Echolocating bats emit brief sonar chirps from 30 to more
than 150 times per second, and respond to changes in echoes of less
than a microsecond. These bats integrate echolocation with their
vestibular system, so they are working with a faster, more precise
positioning system than humans do with vision. Because dizziness and
motion sickness usually arise when signals from the vestibular system
conflict with those from other sensing systems, bats are less likely to
show motion sickness than other mammals.
Seth Horowitz, Assistant professor, neouroscience,
Brown University, Rhode Island, US
Professor Horowitz’ reply reminds me of a holiday in the Magaliesberg where hollows in the walls of the chalets turned out to be housing colonies of very small, very cute rufous bats, some sort of pipistrelle, I should think. They flew all over, including into the light in the chalet. One settled on the curtain and as we crowded around it looked at us and opened its mouth. We realised that as it inspected us visually, it also was doing the same thing by echolocation. No doubt it was mentally correlating the two images, but of course we were in no position to establish that definitely.
One of those marvellous, warm memories for a biologist.
I am slightly puzzled by the emphasis that some respondents place on the vestibular apparatus.
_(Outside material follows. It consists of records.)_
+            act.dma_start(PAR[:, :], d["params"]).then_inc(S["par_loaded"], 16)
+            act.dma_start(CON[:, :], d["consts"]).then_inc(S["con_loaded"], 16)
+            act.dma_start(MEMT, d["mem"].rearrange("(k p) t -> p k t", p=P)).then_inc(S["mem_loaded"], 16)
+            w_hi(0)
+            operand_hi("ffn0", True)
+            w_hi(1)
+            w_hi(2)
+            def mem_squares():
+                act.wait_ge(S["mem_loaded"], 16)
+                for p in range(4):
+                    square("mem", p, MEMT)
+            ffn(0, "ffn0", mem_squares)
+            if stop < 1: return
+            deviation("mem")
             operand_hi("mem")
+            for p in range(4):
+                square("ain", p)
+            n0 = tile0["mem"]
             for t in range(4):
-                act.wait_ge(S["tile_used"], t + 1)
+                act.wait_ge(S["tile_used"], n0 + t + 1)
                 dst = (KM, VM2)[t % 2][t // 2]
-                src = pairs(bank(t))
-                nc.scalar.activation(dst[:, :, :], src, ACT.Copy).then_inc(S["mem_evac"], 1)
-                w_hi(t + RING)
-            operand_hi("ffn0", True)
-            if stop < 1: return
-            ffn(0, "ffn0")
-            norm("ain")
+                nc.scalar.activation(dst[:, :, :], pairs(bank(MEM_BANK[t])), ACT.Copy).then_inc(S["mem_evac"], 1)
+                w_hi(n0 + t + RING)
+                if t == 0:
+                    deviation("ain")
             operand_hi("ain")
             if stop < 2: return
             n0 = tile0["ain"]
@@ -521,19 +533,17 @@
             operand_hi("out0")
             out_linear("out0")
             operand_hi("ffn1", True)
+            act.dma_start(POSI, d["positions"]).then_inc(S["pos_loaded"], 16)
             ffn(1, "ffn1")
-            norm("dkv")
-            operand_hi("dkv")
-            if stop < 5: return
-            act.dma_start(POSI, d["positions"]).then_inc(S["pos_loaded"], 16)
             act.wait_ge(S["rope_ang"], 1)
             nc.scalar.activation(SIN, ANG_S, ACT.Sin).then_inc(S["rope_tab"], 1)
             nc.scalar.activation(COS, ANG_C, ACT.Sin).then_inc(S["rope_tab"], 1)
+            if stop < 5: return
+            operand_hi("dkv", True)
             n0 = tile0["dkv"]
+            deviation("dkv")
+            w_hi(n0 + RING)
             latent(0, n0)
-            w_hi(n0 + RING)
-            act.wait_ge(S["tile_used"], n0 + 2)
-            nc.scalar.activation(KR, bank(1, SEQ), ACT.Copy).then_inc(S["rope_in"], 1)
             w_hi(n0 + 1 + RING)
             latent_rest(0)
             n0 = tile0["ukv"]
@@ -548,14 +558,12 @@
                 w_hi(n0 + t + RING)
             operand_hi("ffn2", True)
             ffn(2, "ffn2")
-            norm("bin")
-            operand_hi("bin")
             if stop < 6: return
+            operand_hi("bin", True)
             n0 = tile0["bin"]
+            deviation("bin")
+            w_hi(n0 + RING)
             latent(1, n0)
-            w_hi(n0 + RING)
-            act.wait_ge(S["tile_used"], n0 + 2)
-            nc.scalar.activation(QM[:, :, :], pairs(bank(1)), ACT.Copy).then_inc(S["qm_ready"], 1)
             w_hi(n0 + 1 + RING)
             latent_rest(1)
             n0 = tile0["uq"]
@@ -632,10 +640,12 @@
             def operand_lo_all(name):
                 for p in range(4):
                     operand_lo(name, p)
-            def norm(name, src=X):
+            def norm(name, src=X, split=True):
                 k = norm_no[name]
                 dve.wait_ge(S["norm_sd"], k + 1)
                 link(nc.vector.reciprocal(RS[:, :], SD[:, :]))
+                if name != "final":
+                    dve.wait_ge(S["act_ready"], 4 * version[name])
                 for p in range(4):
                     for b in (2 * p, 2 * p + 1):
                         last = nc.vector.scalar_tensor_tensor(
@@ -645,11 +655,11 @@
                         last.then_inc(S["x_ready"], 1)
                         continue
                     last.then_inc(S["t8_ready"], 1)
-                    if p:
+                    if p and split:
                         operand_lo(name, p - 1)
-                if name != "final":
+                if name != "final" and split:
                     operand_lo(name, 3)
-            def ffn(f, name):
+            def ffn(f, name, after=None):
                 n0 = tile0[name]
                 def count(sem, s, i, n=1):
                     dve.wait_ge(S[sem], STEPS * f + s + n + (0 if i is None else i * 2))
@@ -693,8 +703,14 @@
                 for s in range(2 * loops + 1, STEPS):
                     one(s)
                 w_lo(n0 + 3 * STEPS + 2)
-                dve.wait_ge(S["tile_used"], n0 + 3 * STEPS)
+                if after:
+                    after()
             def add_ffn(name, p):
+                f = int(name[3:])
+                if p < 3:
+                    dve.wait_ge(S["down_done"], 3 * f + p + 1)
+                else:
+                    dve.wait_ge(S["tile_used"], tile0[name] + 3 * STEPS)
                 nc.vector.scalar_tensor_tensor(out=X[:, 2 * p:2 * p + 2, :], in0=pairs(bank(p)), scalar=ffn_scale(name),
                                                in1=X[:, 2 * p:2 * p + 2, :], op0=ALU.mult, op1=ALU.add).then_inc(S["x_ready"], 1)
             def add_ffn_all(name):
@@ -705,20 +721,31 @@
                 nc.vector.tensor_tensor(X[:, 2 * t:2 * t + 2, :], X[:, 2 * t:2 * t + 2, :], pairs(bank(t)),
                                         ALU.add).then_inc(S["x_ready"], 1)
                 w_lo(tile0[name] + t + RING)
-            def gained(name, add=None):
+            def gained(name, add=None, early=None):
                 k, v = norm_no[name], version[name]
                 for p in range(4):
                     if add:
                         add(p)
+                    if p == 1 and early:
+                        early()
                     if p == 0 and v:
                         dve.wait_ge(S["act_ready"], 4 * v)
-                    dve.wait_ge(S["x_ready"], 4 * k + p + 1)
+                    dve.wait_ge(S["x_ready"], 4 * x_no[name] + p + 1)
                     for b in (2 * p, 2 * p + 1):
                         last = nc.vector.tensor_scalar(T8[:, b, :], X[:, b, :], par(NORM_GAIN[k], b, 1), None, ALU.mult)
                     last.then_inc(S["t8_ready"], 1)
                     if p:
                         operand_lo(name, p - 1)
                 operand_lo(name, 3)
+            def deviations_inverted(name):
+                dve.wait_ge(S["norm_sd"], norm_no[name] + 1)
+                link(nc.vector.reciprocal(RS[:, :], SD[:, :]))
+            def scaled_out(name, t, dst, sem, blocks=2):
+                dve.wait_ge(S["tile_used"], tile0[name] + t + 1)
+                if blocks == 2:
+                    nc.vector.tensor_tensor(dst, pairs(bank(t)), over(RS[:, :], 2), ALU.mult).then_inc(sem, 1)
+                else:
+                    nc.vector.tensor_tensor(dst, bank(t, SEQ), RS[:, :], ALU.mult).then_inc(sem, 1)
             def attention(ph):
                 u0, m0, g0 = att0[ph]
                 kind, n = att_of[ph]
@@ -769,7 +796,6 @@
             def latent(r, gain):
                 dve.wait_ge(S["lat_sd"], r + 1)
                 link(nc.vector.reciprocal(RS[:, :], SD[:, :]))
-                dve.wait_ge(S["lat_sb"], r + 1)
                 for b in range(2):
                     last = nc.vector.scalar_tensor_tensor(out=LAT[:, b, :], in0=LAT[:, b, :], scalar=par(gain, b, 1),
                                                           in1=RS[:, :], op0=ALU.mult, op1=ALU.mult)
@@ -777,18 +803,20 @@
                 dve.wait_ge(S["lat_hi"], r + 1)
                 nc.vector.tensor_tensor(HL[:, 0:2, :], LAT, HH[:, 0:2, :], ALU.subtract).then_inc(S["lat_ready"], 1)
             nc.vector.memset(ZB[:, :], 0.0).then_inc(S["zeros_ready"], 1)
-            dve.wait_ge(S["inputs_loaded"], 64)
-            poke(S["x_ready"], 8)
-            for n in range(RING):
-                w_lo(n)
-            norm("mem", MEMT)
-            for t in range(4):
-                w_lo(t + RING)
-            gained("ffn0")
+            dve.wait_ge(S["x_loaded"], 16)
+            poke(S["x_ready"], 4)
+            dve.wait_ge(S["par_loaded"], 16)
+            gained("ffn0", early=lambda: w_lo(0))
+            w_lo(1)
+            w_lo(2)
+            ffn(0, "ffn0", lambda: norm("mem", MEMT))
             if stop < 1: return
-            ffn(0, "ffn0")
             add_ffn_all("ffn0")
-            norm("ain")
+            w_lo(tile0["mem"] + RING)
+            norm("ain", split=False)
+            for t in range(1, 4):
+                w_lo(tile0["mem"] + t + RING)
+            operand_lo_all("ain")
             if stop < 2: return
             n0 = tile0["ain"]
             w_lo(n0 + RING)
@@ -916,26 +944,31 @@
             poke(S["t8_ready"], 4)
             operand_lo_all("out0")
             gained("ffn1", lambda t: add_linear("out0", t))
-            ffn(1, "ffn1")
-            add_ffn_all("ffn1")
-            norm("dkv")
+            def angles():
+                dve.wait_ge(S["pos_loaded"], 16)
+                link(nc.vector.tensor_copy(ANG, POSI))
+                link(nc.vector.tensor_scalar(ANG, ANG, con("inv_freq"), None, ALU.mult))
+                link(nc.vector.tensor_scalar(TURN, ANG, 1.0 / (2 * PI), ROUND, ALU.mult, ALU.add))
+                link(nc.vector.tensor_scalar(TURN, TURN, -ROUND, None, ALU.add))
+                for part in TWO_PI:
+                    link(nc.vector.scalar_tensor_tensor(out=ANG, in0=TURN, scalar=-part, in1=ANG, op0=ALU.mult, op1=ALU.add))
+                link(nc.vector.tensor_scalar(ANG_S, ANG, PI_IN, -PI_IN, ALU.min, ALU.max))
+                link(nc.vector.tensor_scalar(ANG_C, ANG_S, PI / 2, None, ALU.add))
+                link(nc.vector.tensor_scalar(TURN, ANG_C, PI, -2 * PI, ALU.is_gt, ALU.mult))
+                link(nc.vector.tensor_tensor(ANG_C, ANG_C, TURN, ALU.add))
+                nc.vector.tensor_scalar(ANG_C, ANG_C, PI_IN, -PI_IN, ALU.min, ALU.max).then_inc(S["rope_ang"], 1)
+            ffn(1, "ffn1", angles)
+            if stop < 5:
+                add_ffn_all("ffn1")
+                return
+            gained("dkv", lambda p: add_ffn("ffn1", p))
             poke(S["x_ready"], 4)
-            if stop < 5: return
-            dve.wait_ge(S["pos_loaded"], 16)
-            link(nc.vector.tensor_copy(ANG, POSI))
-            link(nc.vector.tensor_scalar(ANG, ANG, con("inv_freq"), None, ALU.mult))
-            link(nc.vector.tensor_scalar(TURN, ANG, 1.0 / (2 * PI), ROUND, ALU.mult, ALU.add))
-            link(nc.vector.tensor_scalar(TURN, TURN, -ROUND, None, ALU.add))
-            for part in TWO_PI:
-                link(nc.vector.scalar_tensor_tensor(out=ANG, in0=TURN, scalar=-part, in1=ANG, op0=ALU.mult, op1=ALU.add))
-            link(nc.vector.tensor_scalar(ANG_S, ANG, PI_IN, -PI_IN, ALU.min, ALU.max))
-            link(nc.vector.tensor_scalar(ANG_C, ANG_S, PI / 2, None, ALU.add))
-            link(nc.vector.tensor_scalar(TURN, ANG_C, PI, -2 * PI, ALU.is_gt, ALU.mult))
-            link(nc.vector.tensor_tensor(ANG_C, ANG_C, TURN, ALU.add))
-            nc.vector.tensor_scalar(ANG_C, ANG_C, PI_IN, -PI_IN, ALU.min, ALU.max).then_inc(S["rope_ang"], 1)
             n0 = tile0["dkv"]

After all, perching bats don't spend all their time whirling about. And I have never noticed people becoming particularly dizzy just because they are head down.
Of course, in a fairground ride or aerobatic plane, where one might well be frequently upside down, one may get dizzy but the most violent spell of dizziness I ever have experienced, so severe as to induce something of a state of shock, was perfectly erect in a fairground "wall of death", where I experimented by moving my head towards and away from the axis of spin. Hanging upside down as such, has never caused me the slightest dizziness. Am I unusual in this? On getting up again however, one has rushes of blood back into the body, which of course can induce faintness, but that is hardly the same thing surely?